$\sum_{k=1}^{10} (\sin \frac{2 \pi k}{11}-i \cos \frac{2 \pi k}{11})=?$

Question

How can we find the value of $$\sum_{k=1}^{10} (\sin \frac{2 \pi k}{11}-i \cos \frac{2 \pi k}{11})=?$$

My Approach:
By Euler's Theorem: $$\huge \cos \frac{2 \pi k}{11}+i \sin \frac{2 \pi k}{11} =e^{ \frac{i2 \pi k}{11}}$$ $$\therefore \sin \frac{2 \pi k}{11}-i \cos \frac{2 \pi k}{11}=-ie^{ \frac{i2 \pi k}{11}}$$ so,$$\sum_{k=1}^{10} (\sin \frac{2 \pi k}{11}-i \cos \frac{2 \pi k}{11})=-i \sum_{k=1}^{10}e^{ \frac{i2 \pi k}{11}}=-i \times e^{ \frac{i2 \pi }{11}} \times \frac{{\{e^{ \frac{i2 \pi }{11}}\}}^{10} -1}{e^{ \frac{i2 \pi }{11}}-1}$$ $$=-i e^{ \frac{i2 \pi }{11}} \frac{e^{ \frac{i20 \pi }{11}} -1}{e^{ \frac{i2 \pi }{11}}-1}$$ now how can i proceed and simplify the result?
Answer $=i$

Answer 1

$$-i e^{ \frac{i2 \pi }{11}} \frac{e^{ \frac{i20 \pi }{11}} -1}{e^{ \frac{i2 \pi }{11}}-1}= -i \frac{e^{ \frac{i2 \pi }{11}} e^{ \frac{i20 \pi }{11}} -e^{ \frac{i2 \pi }{11}} }{e^{ \frac{i2 \pi }{11}}-1}=-i \frac{1-e^{ \frac{i2 \pi }{11}} }{e^{ \frac{i2 \pi }{11}}-1}=i $$

Answer 2

\begin{align}-i e^{ \frac{i2 \pi }{11}} \frac{e^{ \frac{i20 \pi }{11}} -1}{e^{ \frac{i2 \pi }{11}}-1}&=-i\frac{\exp(\frac{i22\pi}{11})-\exp(\frac{i2\pi}{11})}{\exp(\frac{i2\pi}{11})-1} \\ &=-i\frac{\exp(i2\pi)-\exp(\frac{i2\pi}{11})}{\exp(\frac{i2\pi}{11})-1} \\ &=-i\frac{1-\exp(\frac{i2\pi}{11})}{\exp(\frac{i2\pi}{11})-1}\\ &=-i(-1)\\ &=i \end{align}

Answer 3

Denote the required sum value by $S$. Multiplying by $i$ we get $$iS = \sum_{k=1}^{10}\bigg(\cos \frac{2\pi k}{11} + i\sin \frac{2\pi k}{11}\bigg)$$ Now in the summation introduce one extra term corrsponding to $k=11$ whose value will be 1. We get LHS to be $iS+1$. The RHS now is a 11-term summation which is actually the sum of all the 11th roots of unity which is zero.

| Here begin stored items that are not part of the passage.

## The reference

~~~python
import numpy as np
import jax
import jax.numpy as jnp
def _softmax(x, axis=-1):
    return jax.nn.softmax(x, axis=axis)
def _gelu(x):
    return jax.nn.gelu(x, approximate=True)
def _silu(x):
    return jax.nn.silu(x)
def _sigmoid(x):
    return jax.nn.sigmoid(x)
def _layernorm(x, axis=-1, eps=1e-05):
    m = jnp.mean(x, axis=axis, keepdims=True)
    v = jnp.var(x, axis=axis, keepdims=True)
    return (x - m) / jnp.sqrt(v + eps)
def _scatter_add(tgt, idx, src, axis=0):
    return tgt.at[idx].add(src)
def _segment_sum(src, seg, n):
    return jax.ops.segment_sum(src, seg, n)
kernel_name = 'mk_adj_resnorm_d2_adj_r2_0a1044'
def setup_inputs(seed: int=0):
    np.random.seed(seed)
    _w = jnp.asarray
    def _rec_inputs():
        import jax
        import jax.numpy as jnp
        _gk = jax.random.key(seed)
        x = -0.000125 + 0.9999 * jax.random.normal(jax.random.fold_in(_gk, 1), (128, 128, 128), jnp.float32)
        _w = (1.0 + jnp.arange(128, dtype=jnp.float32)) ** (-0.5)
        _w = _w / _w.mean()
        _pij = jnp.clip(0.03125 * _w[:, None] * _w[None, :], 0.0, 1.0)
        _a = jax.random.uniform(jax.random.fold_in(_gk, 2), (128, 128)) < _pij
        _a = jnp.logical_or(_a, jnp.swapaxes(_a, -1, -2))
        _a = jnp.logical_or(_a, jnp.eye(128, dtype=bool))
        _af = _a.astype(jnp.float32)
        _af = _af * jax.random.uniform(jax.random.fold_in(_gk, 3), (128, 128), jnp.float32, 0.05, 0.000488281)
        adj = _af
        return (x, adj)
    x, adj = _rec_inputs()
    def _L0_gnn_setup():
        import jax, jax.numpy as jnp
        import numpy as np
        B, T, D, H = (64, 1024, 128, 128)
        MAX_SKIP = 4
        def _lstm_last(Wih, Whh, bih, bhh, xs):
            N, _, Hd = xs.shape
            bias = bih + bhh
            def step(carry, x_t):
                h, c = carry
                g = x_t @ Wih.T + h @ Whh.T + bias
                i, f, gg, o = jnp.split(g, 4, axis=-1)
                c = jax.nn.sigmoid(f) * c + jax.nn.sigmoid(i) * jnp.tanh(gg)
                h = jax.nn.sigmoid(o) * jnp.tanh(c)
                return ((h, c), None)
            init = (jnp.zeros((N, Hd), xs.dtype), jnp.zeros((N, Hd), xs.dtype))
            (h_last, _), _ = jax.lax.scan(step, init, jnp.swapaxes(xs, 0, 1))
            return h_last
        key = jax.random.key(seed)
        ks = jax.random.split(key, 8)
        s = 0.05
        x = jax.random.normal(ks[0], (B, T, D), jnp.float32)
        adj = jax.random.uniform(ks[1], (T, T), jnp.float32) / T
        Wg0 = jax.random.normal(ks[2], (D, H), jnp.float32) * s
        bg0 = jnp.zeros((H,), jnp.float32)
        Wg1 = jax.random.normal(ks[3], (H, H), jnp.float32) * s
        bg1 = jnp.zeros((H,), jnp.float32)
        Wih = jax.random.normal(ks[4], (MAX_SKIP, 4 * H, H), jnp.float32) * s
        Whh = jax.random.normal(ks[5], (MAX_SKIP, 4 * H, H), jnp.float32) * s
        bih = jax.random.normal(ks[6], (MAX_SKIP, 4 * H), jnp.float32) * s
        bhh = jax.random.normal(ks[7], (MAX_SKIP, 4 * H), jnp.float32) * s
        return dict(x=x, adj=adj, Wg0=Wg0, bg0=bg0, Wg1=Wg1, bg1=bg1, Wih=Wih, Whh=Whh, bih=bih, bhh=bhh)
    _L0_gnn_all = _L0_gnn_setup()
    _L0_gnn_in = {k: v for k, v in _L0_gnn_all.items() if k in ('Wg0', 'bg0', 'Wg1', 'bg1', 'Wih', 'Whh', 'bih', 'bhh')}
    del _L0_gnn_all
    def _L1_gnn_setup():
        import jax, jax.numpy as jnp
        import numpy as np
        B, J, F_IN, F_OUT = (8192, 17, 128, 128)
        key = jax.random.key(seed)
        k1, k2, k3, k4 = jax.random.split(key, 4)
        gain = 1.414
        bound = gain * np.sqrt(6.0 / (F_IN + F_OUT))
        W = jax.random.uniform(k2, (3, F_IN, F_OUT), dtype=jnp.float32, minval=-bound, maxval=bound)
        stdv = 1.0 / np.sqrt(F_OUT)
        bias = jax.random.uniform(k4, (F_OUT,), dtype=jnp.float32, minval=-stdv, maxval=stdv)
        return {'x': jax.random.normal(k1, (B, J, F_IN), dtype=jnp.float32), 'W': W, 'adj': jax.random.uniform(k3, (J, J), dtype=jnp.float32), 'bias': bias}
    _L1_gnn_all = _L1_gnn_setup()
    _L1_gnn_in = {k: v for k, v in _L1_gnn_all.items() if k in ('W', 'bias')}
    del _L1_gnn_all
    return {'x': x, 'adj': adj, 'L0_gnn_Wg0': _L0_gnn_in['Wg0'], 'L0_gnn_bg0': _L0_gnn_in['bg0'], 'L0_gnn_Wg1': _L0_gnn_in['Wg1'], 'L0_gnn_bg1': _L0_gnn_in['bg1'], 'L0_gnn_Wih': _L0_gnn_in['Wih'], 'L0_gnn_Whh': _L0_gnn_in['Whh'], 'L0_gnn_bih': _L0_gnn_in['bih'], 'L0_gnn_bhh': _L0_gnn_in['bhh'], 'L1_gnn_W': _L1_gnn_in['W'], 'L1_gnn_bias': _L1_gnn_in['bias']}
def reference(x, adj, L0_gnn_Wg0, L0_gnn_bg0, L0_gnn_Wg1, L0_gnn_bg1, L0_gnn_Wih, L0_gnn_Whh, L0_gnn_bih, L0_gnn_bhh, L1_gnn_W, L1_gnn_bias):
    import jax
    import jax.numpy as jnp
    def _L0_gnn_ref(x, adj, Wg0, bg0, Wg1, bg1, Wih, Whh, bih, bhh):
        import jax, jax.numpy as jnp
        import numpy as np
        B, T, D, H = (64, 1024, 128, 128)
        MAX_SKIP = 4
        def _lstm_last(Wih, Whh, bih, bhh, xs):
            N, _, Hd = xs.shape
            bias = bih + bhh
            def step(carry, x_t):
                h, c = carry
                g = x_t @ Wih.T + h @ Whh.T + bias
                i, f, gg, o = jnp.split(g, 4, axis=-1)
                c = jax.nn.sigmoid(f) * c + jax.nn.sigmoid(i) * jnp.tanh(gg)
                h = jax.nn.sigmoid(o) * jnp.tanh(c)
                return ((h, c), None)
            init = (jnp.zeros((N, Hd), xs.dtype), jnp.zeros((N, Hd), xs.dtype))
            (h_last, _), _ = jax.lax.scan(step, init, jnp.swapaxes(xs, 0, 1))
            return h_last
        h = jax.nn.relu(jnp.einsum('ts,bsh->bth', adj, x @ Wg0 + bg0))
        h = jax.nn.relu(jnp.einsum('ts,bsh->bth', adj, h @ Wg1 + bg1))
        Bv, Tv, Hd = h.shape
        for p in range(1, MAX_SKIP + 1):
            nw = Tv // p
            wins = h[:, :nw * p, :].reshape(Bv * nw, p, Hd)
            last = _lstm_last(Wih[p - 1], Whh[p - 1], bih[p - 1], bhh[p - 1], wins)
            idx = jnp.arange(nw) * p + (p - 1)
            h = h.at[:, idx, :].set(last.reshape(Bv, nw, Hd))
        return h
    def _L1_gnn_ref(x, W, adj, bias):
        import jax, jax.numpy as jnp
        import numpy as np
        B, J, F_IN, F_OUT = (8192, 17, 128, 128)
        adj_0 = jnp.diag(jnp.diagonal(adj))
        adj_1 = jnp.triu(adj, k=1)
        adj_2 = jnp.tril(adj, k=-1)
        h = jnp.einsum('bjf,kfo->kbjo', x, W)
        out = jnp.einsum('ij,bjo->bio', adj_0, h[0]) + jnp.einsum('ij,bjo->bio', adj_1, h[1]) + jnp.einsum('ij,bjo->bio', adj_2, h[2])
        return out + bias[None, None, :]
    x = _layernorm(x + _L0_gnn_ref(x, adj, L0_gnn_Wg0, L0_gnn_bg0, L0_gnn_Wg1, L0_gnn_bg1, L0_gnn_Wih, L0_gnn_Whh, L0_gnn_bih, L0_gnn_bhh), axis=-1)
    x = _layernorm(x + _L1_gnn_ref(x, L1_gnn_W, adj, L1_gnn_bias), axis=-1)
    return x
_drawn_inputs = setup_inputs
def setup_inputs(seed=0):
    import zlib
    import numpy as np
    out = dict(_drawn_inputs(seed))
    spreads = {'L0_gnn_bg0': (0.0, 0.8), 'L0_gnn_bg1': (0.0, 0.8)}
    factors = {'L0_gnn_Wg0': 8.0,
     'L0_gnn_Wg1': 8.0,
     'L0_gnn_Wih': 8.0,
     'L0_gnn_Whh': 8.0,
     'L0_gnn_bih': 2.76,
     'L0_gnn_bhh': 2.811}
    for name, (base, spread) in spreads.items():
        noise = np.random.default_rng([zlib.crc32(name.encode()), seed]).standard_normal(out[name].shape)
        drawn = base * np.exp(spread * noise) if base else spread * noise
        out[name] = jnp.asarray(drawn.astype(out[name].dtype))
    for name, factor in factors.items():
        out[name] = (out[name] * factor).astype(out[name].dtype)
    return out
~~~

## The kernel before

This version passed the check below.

So we get $iS+1=0$. So it follows that $S=i$.

Answer 4

$$S-i=-i\cdot (\sum_{k=1}^{10}({e^{\frac {2\pi i}{11}}})^k+1)=-i\cdot (\frac{1-({e^{\frac{2\pi i}{11}}) ^{11}}}{1-e^{\frac{2\pi i}{11}}})=-i\cdot 0=0$$.